Entscheidungsstichwort (Thema)
Umsatzsteuer
Leitsatz (amtlich)
Wird von einem Handelsvertreter ein fertiges Garagentor vermittelt und übernimmt er auf Wunsch des Käufers dessen Einbau, so sind zwei getrennte Leistungen anzunehmen, sofern nicht ausreichende Beweisanzeichen für die Annahme der Lieferung eines eingebauten Garagentors vorliegen.
Normenkette
UStG § 1 Ziff. 1, § 3 Abs. 2, § 3/4; UStDB § 7 Abs. 1; UStG § 3/8
Tatbestand
Der Revisionsbeklagte (Steuerpflichtige - Stpfl. -) vertreibt für die Firma X Garagentore. Die Kaufverträge mit den Kunden wurden in den Veranlagungszeiträumen 1959 bis 1961 allgemein in der Weise abgewickelt, daß der Stpfl. dem Kunden einen Lieferschein mit Firmenaufdruck X erteilte und der Firma eine Kopie des Lieferscheins übersandte. Die Firma X schickte ihre Rechnung unmittelbar dem Kunden zu, der sie auch bezahlte. Sie lieferte die Tore zerlegt in einbaufähigem Zustand; insbesondere lieferte sie sämtliche Schrauben und die zur Befestigung im Mauerwerk erforderlichen Anker sowie eine genaue Einbauanleitung mit. Die Tore gingen über das Auslieferungslager, das vom Stpfl. unterhalten wurde. Der von der Firma X festgesetzte Kaufpreis betrug ... DM. In diesem Preis waren die Kosten der Anfuhr zur Baustelle und das Abladen abgegolten. Für die Vermittlung erhielt der Stpfl. von der Firma X eine Provision von ... v. H. des Verkaufspreises. Weniger als die Hälfte der Kunden beauftragte den Stpfl. mit dem Einbau des Tores, der vom Stpfl. mit eigenen Arbeitskräften ausgeführt wurde. Den Preis für die Montage, der ... DM betrug, zahlte der Kunde direkt an den Stpfl.
Im Jahr 1962 fand bei dem Stpfl. eine Betriebsprüfung statt. Dabei wurde vom Prüfer beanstandet, daß der Stpfl. in den Fällen, in denen er das Garagentor eingebaut hatte, nur die Provision und die Einbaukosten mit 4 v. H. versteuert hatte. Er vertrat die Auffassung, daß den Kunden daran gelegen sei, in diesen Fällen ein fertiges Tor in ihre Garage zu bekommen. Dieser einheitliche wirtschaftliche Vorgang könne umsatzsteuerlich nicht aufgeteilt werden. Der Stpfl. habe hier eine Werklieferung durchgeführt.
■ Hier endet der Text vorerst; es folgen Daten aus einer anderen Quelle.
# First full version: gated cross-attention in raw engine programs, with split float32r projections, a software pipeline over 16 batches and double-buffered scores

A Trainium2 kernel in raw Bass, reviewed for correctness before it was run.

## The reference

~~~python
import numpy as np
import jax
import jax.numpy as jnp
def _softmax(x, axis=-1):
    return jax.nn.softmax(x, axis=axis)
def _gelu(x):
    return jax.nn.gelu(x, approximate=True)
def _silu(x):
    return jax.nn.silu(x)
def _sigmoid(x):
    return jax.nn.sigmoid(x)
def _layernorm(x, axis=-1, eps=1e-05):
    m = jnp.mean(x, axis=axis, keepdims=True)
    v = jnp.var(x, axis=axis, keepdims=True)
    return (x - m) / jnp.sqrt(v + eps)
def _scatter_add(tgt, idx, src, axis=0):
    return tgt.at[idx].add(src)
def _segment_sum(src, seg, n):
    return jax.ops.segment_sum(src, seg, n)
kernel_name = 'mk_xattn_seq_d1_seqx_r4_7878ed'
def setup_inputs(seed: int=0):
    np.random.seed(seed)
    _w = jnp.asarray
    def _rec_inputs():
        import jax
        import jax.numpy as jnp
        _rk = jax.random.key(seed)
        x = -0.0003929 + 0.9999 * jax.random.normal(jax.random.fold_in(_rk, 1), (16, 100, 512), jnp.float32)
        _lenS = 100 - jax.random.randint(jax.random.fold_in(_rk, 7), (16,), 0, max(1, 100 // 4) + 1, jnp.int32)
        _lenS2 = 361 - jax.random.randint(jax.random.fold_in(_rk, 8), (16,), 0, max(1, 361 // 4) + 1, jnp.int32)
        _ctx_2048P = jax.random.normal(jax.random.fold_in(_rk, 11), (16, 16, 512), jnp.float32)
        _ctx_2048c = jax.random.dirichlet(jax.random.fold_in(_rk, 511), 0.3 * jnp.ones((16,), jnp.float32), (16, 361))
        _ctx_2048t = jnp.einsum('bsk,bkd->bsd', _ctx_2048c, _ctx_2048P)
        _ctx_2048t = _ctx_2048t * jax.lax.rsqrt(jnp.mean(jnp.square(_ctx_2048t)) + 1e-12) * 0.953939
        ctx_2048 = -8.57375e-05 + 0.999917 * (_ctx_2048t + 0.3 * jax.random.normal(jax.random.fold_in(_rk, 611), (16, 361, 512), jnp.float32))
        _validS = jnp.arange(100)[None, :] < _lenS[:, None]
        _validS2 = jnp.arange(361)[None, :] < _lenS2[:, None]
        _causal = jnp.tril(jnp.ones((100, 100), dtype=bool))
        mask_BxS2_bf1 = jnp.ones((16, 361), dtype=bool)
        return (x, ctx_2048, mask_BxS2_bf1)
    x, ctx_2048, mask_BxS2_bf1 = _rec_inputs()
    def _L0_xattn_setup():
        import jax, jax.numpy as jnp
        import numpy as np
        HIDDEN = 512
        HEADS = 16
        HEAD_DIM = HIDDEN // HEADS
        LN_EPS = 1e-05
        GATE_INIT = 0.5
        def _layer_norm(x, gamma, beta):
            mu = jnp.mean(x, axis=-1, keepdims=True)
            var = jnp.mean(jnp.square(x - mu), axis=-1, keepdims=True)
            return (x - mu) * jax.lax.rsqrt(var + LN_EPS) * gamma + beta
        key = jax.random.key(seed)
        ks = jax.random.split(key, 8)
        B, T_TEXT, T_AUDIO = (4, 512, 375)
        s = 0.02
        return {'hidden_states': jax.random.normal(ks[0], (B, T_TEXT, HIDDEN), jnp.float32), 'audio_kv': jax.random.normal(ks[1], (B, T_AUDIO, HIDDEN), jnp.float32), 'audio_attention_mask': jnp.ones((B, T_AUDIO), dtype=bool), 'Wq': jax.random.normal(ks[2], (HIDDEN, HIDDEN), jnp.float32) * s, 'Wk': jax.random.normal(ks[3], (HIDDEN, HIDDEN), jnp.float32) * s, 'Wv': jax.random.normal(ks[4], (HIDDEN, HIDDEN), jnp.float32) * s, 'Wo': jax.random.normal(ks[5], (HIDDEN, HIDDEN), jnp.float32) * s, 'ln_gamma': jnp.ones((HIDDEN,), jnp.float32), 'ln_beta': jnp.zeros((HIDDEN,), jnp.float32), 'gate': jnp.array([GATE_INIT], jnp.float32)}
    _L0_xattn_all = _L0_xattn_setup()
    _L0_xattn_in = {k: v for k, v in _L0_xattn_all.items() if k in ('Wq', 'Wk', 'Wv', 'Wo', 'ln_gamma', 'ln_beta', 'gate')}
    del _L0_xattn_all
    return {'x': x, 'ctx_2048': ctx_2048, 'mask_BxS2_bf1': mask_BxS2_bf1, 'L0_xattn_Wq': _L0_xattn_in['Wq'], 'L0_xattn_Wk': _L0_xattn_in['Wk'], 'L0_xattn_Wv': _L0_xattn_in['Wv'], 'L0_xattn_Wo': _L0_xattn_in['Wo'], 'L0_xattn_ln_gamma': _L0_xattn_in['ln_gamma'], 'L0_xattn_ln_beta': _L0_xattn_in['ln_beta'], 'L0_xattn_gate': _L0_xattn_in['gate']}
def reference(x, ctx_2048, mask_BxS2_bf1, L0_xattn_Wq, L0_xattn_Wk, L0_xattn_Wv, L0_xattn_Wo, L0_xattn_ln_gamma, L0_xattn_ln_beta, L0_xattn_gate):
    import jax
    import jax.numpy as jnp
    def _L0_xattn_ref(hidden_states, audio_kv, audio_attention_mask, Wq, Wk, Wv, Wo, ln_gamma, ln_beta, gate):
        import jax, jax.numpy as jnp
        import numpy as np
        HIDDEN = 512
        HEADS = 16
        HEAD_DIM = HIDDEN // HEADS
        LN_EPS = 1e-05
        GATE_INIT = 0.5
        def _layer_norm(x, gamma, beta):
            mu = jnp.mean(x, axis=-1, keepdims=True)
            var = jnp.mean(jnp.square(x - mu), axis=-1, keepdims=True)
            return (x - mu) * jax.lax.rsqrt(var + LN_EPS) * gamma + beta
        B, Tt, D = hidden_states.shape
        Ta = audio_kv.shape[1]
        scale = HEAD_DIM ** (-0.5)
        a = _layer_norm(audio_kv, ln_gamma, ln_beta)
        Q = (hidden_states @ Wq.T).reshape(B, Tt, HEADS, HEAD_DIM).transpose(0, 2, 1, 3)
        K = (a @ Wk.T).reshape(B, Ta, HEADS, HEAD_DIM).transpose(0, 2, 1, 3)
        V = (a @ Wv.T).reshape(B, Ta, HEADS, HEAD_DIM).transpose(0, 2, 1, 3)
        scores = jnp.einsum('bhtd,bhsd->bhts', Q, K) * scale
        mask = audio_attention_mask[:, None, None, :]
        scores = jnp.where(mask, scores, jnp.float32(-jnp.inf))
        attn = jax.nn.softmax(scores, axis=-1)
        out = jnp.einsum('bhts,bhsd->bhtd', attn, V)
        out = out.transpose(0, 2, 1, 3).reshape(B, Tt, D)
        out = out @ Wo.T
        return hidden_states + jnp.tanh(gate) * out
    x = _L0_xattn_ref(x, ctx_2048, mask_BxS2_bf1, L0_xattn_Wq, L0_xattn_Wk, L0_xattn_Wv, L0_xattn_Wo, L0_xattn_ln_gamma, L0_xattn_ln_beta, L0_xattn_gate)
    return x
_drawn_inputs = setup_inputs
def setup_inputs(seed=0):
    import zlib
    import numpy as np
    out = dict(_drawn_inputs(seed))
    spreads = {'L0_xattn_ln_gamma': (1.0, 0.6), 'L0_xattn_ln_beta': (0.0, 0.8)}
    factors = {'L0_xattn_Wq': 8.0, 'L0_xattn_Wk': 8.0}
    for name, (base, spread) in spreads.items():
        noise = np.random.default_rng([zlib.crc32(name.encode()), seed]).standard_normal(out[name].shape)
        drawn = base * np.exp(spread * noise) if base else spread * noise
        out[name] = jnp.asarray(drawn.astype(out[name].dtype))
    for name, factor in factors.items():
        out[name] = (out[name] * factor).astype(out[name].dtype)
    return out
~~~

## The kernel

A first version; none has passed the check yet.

Es könne keinen Unterschied machen, ob der Stpfl. die Materialien im eigenen Namen einkaufe oder ob er sie dadurch beschaffe, daß er sich beim Verkauf an seinen Auftraggeber als Verkaufsagent beteilige. Im übrigen seien die Montagearbeiten auch nicht von untergeordneter Bedeutung.
Das Finanzamt (FA) schloß sich der Auffassung des Prüfers an und führte für 1959 und 1960 Berichtigungsveranlagungen und für 1961 die erstmalige Veranlagung durch. Der Einspruch wurde als unbegründet zurückgewiesen.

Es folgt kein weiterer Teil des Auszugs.